Providers, which need reliable PCR testing with rapid turn-around times and have cause to test everyone who comes through their doors, have purchased the necessary equipment and are enjoying the $100/per test reimbursement. Schools and sports teams have qualified for CLIA certification and installed point of care testing as well.

LH seems to understand this as they emphasize a future in drug development. DGX, on the other hand is doubling down on its reference lab strategy and betting on resilient demand from colleges, sports teams and the like. Given flood of capacity, that just does not seem reasonable or even possible.

Power. Before COVID-19, skepticism about the medical establishment, especially parts of the pharmaceutical industry, was growing.
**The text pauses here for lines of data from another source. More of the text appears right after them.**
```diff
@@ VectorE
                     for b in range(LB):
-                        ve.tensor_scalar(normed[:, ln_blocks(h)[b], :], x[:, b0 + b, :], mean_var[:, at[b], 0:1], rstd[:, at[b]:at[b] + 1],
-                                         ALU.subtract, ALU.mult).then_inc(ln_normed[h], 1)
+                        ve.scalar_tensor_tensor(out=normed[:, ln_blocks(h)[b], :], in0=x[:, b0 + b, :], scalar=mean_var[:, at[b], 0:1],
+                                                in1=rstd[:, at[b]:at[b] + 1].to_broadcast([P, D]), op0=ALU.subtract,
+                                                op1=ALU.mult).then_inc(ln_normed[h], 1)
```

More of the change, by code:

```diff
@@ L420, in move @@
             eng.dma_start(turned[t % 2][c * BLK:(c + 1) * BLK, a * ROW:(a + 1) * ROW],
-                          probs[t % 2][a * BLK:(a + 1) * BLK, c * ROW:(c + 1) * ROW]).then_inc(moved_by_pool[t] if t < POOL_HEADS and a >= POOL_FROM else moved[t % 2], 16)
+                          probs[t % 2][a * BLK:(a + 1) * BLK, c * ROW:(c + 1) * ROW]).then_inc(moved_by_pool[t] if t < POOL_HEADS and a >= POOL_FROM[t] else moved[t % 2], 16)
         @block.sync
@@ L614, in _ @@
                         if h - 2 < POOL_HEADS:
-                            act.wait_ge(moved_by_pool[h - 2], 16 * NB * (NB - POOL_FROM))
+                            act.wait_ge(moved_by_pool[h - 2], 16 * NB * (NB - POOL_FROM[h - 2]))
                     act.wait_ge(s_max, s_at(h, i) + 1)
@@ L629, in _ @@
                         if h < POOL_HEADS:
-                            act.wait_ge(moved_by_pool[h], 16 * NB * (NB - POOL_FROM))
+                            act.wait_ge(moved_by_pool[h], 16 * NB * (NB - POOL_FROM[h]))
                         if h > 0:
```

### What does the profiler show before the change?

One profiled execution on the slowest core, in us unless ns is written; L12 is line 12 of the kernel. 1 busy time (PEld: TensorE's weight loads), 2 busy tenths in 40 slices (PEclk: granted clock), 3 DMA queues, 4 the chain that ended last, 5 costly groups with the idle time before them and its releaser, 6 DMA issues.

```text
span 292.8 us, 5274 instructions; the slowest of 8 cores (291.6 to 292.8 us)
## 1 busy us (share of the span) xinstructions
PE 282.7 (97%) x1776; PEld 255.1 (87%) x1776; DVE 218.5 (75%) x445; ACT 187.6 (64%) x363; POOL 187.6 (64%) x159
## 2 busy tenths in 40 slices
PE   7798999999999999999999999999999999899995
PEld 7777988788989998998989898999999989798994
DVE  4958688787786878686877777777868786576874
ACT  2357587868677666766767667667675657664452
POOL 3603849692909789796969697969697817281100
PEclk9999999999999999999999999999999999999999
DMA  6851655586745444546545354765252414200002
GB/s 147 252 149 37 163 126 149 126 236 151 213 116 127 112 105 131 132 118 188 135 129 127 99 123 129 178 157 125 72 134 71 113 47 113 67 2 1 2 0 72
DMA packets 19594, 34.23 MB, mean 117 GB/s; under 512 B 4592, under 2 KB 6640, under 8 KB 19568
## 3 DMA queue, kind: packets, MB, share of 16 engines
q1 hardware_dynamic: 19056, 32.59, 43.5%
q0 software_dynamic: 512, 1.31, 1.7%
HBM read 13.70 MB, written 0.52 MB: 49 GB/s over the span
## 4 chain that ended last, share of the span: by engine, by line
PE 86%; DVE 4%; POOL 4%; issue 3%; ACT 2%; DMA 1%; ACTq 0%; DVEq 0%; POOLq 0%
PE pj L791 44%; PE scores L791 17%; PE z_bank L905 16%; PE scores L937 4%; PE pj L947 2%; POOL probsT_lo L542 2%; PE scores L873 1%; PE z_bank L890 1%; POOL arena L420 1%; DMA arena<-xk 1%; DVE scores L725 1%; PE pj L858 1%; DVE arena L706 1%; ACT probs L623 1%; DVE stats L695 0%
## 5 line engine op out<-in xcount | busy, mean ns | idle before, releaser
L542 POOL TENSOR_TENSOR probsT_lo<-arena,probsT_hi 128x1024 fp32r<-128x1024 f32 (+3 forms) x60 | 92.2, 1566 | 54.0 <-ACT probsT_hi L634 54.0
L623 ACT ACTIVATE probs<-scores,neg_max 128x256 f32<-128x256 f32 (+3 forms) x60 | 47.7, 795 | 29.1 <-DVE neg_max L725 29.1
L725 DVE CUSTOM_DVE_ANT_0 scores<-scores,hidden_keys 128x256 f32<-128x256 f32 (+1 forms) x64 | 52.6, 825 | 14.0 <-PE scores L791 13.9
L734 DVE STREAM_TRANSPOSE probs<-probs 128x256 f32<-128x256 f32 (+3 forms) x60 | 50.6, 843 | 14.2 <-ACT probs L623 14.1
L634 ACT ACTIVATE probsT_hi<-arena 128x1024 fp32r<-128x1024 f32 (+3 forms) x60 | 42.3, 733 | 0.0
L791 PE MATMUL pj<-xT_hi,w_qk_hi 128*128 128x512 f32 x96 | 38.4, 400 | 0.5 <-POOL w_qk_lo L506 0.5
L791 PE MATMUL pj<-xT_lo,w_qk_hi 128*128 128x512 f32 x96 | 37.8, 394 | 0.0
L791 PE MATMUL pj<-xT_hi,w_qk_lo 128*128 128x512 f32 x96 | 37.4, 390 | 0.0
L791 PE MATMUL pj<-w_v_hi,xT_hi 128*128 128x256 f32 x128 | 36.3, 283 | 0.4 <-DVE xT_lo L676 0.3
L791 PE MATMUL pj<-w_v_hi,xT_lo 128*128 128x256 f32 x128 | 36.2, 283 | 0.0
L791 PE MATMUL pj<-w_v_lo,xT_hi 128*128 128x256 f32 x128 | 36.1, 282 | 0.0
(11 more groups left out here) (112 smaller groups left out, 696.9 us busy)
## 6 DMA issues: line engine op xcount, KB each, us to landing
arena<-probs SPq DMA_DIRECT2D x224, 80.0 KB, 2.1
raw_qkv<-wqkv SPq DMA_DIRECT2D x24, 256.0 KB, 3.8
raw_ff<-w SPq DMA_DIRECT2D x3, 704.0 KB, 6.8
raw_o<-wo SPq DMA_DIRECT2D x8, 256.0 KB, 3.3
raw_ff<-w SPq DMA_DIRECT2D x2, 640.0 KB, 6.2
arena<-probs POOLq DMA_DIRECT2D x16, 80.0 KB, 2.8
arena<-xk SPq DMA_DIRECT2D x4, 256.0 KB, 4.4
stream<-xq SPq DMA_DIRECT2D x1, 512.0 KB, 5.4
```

The Improving Wisely effort focuses on misuse, overuse and underuse of certain medical procedures, as one example. Deprescribing.org in Canada is promoting alternatives to pharmaceuticals for the treatment of chronic conditions. More darkly, the anti-vax/medical freedom movements have gained steam.

Meanwhile, since 2006, the Bernard Osher Foundation has funded integrative medicine programs across the country. This approach to practicing medicine pulls together disparate fields such as Tai Chi and nutritional counseling with traditional physician consultation.

In the last two years, skepticism has turned to genuine hostility as demonstrated by the seemingly impenetrable ceiling of COVID-19 vaccination rates. That is concerning, of course, but entirely predictable given the mauling traditional public health practice has taken during COVID-19

Happily, humans, with millions of years of evidence, are pretty good at staying alive. That was true before cable news doctors with undisclosed conflicts of interest, federal health agency leaders with their own agenda, and politicians starring in their own movie, and it is true now.

So, at the precise moment trust in the medical-pharmaceutical industrial complex has been depleted, technology is ushering in a new era of DIY medicine. Devices like Qardio offer accurate at-home blood pressure and weight monitoring. Using advances in neuroscience, apps like Noom offer guidance on nutrition and weight loss. The all too regulated continuous glucose monitors are enjoying some off-label uptake.

The notion that infectious disease should be identified through a PCR test at a lab is surrendering to at-home kits. California requires insurance coverage of at-home but off label syphilis tests. Nationally, insurance coverage has been mandated for COVID-19 at-home tests.

As health care sets sail in a new direction it seems that we are not all in this together. In fact, it looks like from here on out, we might all be going it alone, together.

Have a great rest of your weekend and a peaceful day honoring Dr. Martin Luther King.